Create BloomFilter Indexes

Both doc_ods_orders and doc_ods_behavior_events are frequently filtered by customer_id, which has high cardinality (up to customer total volume). This makes BloomFilter Index a good fit.

CREATE BLOOMFILTER INDEX idx_bf_customer_id ON TABLE doc_ods_orders (customer_id); CREATE BLOOMFILTER INDEX idx_bf_event_customer ON TABLE doc_ods_behavior_events (customer_id);

Kafka Behavior Event Ingestion

Option 1: Real-time Ingestion via Kafka PIPE (Recommended for Production)

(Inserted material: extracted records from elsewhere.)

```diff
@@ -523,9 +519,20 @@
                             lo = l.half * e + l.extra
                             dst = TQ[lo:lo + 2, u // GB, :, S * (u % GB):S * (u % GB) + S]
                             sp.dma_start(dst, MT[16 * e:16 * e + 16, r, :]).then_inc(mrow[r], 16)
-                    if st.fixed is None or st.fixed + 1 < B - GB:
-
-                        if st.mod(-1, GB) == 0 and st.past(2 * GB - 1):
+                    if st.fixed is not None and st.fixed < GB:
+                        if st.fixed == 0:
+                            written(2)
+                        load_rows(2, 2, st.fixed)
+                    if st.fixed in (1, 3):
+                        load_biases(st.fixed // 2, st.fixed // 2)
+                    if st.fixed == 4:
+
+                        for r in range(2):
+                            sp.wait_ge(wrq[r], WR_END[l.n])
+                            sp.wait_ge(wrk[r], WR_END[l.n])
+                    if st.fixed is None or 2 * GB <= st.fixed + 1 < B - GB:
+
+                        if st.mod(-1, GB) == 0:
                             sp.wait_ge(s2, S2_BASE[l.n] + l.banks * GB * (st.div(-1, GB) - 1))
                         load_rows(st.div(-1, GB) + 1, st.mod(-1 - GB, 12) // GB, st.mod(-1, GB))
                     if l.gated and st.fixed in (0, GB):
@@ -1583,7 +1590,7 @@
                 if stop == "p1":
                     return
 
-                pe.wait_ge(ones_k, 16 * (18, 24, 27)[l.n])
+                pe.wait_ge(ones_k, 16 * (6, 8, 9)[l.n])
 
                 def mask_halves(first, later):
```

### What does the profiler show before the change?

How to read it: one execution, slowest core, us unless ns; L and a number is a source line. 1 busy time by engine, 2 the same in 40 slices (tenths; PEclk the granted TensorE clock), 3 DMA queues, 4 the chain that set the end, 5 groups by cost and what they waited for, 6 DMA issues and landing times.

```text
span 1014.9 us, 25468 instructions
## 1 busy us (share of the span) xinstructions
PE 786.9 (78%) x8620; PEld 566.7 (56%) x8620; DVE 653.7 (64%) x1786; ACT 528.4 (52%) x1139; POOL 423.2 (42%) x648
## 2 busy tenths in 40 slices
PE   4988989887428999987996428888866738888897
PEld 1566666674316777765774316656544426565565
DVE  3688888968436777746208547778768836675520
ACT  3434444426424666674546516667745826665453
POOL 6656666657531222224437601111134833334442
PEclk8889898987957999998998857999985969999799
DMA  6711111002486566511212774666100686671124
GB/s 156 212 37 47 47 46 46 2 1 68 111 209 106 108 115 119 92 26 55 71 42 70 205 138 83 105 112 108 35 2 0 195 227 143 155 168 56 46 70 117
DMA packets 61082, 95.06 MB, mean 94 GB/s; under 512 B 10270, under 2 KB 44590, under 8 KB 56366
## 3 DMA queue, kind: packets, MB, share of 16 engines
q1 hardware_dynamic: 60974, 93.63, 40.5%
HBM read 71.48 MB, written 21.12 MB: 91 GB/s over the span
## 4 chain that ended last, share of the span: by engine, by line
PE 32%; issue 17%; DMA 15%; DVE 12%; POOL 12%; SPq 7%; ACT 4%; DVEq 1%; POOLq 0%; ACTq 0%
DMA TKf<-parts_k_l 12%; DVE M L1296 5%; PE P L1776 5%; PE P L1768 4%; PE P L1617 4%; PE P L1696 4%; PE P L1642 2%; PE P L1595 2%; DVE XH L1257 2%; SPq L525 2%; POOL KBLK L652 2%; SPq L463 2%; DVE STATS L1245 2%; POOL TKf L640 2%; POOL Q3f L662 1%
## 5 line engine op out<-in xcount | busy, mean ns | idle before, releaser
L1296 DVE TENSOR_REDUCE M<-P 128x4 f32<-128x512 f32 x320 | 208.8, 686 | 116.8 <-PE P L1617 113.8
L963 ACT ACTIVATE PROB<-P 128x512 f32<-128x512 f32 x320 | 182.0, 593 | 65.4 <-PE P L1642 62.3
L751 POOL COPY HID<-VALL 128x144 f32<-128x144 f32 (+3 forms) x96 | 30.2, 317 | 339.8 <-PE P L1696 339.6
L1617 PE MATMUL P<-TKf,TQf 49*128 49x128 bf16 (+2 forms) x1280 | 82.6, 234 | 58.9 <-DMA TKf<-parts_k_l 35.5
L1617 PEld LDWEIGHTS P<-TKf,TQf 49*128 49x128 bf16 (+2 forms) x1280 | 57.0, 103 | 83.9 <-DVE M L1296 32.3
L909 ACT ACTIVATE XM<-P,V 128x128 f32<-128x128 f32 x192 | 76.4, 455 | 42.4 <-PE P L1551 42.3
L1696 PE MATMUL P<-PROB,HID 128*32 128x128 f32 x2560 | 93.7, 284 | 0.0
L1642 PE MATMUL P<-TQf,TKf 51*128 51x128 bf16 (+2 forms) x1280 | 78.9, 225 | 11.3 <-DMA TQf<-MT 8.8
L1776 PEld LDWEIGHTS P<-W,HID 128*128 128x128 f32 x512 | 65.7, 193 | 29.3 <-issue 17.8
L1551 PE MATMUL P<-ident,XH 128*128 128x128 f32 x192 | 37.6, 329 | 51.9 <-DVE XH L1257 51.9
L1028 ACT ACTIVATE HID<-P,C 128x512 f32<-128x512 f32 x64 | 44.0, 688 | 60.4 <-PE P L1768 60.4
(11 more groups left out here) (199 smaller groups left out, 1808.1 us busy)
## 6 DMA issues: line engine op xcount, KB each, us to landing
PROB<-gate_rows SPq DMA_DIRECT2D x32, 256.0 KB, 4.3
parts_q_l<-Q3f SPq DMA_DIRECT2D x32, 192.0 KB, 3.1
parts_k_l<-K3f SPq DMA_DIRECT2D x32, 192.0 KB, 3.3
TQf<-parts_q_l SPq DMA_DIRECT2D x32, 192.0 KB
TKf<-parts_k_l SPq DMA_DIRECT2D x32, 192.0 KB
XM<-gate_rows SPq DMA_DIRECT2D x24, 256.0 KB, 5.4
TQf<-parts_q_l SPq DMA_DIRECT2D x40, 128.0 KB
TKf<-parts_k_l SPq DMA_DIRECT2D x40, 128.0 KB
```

In production, user click, cart, and purchase behavior events are reported to Kafka from frontend tracking. Use Kafka PIPE to continuously ingest into the ODS layer:

CREATE PIPE IF NOT EXISTS best_practice_customer_360.pipe_behavior_events VIRTUAL_CLUSTER = 'DEFAULT' BATCH_INTERVAL_IN_SECONDS = '60' AS COPY INTO best_practice_customer_360.doc_ods_kafka_behavior_raw FROM ( SELECT CAST(value AS STRING) AS value FROM READ_KAFKA( '<kafka-broker>:9092', -- replace with actual broker address 'retail_behavior_events', -- topic name '', 'cz_c360_consumer', -- consumer group '','','','', 'raw','raw', 0, map() ) );

The following is a Python producer example for sending behavior events to the Kafka topic:

from kafka import KafkaProducer import json import time from datetime import datetime producer = KafkaProducer( bootstrap_servers=['<kafka-broker>:9092'], value_serializer=lambda v: json.dumps(v).encode('utf-8') ) # Construct behavior event message def send_behavior_event(customer_id, event_type, product_id=None): event = { "event_id": f"E{int(time.time()*1000)}", "customer_id": customer_id, "event_type": event_type, # view / cart / purchase "page": "product" if product_id else "home", "product_id": product_id, "event_time": datetime.utcnow().isoformat() } producer.send('retail_behavior_events', value=event) producer.flush() return event # Example: send a purchase event send_behavior_event(customer_id=1001, event_type='purchase', product_id=472)

Option 2: INSERT Simulation (When No Kafka Environment Available)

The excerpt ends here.